Bristol Archive Records Blog

The Long March – Album Review

Bristol Archive Records

William Waine (bass/vocals) seems the mainstay, having seen Dave Cullum (Rhythm Puppet) on guitar and even Mike Darby himself on vocals fall by the wayside, before David Simpson on guitar and the percussively powered Shane Leonard cemented the lineup, occasionally enlivened by string players Justine and Kate Dobbins, although it all occurred between 1986 and 1988 so it may have veered around for all I know. William now sings and swings with Dynamos Rhythm Aces. Snotty punk Dave suggests, “If, when you’re listening to these old tunes, you don’t like them, you can still fuck off!” Well said, that man.


‘When Reason Sleeps’ makes a fabulous impact immediately with keenly explorative vocals pushing through a lean but busy indie song, with muscular drums, and gently detonating guitar, it’s all very melodic, all very spirited. ‘Drowning’ pitches along with tumultuous despair through throttled guitar and wild vocal curves, like a darker version of Hurrah! ‘Weakness’ finds the drums escalate, the vocals drift away as a guitar vibrates cautiously and strings introduce more discretion. Whistles, percussion and drums buffet storytelling vocals in the cute ‘Black Friday’ which makes for an unusual approach, so they were inventive characters. The pattering drums, tight strings and constant vocal presence throughout ‘Themes For Dance’ seems like a bit of a mess when the melody could have been more all-embracing. ‘Risk’ is just as jumbled, with skittish strings poking against tumbling drums and feverish, bright vocals swooping madly, with plenty of gnashing energy evident, so regardless of their odd approach they carry you with them.
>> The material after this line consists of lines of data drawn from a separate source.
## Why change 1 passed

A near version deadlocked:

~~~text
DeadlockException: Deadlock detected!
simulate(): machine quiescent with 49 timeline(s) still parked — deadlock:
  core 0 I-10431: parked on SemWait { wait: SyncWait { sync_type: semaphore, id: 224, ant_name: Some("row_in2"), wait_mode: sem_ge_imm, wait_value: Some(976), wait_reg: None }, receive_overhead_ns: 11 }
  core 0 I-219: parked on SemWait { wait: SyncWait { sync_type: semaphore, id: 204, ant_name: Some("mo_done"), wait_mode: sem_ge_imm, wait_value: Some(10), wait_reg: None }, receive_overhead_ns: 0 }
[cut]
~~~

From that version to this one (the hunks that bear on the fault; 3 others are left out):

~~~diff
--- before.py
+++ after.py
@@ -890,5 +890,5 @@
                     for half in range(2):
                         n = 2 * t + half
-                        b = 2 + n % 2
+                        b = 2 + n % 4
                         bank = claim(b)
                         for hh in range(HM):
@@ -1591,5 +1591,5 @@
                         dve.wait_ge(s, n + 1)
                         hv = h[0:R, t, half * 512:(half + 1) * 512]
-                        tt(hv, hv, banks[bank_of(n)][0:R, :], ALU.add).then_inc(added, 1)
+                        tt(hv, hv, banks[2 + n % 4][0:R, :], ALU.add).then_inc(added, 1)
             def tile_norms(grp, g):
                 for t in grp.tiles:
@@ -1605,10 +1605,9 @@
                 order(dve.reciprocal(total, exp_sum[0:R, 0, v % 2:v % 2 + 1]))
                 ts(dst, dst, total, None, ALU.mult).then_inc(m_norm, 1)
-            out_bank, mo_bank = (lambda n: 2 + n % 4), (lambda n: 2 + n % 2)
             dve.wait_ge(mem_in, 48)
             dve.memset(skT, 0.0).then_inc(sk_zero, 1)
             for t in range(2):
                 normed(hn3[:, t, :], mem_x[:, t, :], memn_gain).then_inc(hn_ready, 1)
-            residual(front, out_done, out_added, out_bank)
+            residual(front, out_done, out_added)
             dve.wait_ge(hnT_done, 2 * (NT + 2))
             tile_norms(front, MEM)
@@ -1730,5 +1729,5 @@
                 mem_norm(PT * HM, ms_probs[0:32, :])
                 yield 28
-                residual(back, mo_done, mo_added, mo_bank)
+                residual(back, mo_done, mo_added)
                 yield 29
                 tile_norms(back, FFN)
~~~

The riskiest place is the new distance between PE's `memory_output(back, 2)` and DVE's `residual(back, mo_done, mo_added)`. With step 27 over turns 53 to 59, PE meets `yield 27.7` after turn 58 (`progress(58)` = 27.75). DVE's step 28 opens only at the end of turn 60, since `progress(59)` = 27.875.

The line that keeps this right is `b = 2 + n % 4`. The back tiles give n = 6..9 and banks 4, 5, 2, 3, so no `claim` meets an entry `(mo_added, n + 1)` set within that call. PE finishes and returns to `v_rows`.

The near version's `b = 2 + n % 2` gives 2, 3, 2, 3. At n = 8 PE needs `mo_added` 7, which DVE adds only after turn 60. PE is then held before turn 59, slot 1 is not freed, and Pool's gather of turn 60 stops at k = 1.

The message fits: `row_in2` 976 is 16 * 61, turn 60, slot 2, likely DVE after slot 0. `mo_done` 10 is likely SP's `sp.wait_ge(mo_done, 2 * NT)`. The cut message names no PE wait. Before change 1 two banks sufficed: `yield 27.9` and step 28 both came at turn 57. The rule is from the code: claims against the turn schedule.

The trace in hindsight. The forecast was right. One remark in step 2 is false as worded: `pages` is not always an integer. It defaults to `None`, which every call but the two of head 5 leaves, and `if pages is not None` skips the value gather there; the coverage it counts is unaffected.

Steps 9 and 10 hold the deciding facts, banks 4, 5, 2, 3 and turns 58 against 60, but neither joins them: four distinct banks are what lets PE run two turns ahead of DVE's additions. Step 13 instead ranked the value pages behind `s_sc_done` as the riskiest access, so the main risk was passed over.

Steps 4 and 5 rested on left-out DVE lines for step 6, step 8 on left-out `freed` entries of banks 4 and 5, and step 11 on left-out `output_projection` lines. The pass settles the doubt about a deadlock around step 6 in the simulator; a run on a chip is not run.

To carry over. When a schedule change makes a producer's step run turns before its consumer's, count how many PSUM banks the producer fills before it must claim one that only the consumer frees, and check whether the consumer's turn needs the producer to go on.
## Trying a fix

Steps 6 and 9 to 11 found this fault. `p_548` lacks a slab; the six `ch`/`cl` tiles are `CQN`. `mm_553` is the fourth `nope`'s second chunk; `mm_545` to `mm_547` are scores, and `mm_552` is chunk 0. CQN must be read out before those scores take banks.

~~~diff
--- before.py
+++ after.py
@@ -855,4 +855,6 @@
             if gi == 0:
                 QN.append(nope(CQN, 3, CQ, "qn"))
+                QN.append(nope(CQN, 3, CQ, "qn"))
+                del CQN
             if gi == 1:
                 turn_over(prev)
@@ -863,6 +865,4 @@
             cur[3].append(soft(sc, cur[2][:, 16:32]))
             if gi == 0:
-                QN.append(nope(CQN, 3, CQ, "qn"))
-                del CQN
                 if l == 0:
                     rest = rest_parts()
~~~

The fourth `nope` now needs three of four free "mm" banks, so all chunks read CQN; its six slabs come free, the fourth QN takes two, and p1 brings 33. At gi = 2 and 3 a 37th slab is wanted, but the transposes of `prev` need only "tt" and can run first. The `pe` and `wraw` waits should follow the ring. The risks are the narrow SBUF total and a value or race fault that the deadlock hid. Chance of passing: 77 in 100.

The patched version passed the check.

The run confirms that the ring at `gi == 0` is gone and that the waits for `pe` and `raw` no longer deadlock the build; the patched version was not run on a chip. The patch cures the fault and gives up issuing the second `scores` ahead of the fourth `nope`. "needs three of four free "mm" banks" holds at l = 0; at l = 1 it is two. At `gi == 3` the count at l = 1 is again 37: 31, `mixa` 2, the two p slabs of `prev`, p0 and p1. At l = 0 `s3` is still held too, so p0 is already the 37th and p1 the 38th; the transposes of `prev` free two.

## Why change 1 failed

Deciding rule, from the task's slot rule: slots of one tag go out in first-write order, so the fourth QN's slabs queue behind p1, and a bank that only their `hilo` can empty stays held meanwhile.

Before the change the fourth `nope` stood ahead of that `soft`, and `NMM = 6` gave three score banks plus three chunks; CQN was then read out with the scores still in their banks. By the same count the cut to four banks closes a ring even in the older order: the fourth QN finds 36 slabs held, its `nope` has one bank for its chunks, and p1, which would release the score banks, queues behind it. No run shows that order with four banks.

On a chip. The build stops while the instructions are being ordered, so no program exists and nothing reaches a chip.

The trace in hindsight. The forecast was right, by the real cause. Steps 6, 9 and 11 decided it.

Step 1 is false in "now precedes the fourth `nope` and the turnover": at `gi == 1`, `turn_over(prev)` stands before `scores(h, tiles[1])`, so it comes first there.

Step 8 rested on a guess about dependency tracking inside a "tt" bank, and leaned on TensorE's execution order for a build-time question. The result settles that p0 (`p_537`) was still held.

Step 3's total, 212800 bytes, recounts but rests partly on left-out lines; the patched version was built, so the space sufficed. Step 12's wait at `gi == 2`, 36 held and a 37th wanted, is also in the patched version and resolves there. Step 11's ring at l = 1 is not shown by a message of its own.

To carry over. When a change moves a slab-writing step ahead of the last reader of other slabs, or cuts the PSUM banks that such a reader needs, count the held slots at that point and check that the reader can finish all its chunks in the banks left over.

‘Heaven And Hell’ didn’t do much for me, as it surged along but the twirly twang of ‘My Six Miracles’ is more involving, despite the jolly guitar and tremulous vocals failing to explain what the six miracles actually were, which annoyed me. ‘Pride And Joy’ is simple agonised indie, with the more rhythmically pointy ‘Laugh Until You Cry’ doing the jostling pop thing. ‘Arena Days’ is pale but well propelled, then a live version of ‘I Am Your Ghost’ from the 1988 Ashton Court Festival maybe hints at what the website throws up, about the band loving punk and classical, because the terse delivery and sudden string moodiness creates an interesting collision. ‘Infantry’ drifts off on sorrowful strains, emoting quietly with some muted samples, before rough guitar goes off on some poisoned wrangling.

An odd indie band then, full of strange, winning elements. I don’t think I’d have followed them avidly at the time had I known about them, but they certainly had something.